[Opening Records for the exercise section]
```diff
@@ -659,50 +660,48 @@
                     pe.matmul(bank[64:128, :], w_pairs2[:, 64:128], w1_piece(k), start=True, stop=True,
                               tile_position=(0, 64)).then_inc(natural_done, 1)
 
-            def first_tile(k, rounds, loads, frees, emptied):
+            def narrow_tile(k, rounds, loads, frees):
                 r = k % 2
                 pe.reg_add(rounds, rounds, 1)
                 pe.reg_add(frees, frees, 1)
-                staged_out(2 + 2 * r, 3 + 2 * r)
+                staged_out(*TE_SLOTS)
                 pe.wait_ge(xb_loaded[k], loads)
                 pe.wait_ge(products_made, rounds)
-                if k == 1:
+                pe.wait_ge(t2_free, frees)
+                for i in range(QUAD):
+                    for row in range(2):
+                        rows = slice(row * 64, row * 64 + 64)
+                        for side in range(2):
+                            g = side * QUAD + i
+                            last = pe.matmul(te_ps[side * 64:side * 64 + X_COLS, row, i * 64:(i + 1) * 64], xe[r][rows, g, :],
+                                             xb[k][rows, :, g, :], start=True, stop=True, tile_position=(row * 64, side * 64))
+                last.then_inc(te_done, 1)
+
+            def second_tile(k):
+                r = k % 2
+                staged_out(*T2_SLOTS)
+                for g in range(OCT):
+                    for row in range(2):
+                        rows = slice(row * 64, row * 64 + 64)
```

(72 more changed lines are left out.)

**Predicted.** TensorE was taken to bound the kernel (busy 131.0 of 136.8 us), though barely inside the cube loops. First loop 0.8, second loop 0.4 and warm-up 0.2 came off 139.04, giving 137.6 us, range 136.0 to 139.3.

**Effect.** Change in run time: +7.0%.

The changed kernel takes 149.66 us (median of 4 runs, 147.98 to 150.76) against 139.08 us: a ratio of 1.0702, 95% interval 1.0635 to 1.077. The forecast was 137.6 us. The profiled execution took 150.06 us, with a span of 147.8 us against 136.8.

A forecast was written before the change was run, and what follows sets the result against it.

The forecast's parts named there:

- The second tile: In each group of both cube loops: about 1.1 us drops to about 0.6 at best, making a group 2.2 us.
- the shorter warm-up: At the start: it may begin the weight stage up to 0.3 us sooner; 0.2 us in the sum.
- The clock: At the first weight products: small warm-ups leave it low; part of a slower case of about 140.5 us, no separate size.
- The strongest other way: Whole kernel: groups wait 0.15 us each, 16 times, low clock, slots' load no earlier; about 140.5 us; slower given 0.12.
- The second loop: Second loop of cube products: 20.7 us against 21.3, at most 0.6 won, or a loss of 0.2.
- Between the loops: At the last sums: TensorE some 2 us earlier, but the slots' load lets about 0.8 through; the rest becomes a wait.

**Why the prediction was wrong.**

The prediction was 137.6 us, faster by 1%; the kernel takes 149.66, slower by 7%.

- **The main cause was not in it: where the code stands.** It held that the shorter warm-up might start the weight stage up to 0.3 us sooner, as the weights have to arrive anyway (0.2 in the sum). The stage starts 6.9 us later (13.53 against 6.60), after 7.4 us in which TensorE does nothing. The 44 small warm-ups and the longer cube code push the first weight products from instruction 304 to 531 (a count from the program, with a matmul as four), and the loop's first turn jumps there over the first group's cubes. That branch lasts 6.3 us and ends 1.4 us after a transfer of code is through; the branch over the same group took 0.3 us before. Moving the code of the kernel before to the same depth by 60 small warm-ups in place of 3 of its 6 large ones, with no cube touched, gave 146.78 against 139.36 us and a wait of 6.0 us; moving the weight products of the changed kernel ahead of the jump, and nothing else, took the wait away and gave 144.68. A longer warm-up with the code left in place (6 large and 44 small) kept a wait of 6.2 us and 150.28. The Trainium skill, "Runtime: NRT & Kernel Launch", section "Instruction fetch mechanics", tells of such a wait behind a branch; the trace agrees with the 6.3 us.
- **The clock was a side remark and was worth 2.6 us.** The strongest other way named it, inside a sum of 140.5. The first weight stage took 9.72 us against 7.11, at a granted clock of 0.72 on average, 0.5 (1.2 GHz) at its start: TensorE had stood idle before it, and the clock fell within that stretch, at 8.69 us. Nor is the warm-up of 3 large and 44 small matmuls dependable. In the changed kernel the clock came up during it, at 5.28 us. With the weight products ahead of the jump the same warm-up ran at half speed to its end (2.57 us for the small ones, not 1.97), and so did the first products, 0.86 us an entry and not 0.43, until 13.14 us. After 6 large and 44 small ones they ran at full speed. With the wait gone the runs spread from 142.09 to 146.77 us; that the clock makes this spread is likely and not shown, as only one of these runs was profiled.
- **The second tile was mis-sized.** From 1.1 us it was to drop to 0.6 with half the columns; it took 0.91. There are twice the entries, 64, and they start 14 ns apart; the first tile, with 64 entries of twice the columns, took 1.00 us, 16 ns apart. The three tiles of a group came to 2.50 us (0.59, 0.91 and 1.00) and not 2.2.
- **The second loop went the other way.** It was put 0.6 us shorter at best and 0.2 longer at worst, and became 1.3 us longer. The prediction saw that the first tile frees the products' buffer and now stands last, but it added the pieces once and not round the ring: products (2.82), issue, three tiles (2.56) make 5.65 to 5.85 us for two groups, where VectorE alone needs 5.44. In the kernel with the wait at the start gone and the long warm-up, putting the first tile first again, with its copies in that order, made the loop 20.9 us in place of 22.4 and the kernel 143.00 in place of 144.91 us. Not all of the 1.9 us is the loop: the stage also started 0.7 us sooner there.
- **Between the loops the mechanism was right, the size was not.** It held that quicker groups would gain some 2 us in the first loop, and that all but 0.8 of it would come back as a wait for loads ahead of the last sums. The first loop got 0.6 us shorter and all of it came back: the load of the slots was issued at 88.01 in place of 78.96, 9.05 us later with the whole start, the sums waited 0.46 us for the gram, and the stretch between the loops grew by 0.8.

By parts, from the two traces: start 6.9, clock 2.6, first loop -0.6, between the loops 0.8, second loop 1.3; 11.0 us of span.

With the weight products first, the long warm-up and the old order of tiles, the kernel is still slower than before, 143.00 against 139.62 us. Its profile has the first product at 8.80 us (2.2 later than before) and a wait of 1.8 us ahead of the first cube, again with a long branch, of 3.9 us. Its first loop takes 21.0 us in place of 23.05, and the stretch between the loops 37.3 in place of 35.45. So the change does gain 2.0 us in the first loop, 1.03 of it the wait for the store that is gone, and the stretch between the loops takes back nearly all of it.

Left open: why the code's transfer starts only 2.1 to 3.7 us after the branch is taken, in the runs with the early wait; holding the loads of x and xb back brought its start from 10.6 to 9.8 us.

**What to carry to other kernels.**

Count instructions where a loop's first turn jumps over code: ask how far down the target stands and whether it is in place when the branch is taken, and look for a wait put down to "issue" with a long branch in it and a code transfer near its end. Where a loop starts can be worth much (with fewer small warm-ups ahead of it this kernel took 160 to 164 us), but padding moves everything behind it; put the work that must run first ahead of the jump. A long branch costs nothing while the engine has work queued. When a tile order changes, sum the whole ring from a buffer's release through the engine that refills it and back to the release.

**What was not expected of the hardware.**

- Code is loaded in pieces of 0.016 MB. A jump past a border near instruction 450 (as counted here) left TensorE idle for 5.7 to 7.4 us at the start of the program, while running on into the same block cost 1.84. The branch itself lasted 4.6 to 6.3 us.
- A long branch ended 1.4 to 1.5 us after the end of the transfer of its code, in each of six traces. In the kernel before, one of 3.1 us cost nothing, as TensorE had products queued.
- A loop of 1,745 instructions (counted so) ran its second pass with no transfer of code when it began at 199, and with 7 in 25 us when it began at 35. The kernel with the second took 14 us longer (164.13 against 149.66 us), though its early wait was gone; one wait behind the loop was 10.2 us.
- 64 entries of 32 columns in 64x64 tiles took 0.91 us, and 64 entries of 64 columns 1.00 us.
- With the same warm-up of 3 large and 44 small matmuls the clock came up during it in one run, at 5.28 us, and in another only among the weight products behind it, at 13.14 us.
[Closing Records for the exercise section]
Your task:
Repeat every line exactly, starting with the first line of the entries, and stop once the line containing "136.0 to 139.3." has been given.

Response area:
```diff
@@ -659,50 +660,48 @@
                     pe.matmul(bank[64:128, :], w_pairs2[:, 64:128], w1_piece(k), start=True, stop=True,
                               tile_position=(0, 64)).then_inc(natural_done, 1)
 
-            def first_tile(k, rounds, loads, frees, emptied):
+            def narrow_tile(k, rounds, loads, frees):
                 r = k % 2
                 pe.reg_add(rounds, rounds, 1)
                 pe.reg_add(frees, frees, 1)
-                staged_out(2 + 2 * r, 3 + 2 * r)
+                staged_out(*TE_SLOTS)
                 pe.wait_ge(xb_loaded[k], loads)
                 pe.wait_ge(products_made, rounds)
-                if k == 1:
+                pe.wait_ge(t2_free, frees)
+                for i in range(QUAD):
+                    for row in range(2):
+                        rows = slice(row * 64, row * 64 + 64)
+                        for side in range(2):
+                            g = side * QUAD + i
+                            last = pe.matmul(te_ps[side * 64:side * 64 + X_COLS, row, i * 64:(i + 1) * 64], xe[r][rows, g, :],
+                                             xb[k][rows, :, g, :], start=True, stop=True, tile_position=(row * 64, side * 64))
+                last.then_inc(te_done, 1)
+
+            def second_tile(k):
+                r = k % 2
+                staged_out(*T2_SLOTS)
+                for g in range(OCT):
+                    for row in range(2):
+                        rows = slice(row * 64, row * 64 + 64)
```

(72 more changed lines are left out.)

**Predicted.** TensorE was taken to bound the kernel (busy 131.0 of 136.8 us), though barely inside the cube loops. First loop 0.8, second loop 0.4 and warm-up 0.2 came off 139.04, giving 137.6 us, range 136.0 to 139.3.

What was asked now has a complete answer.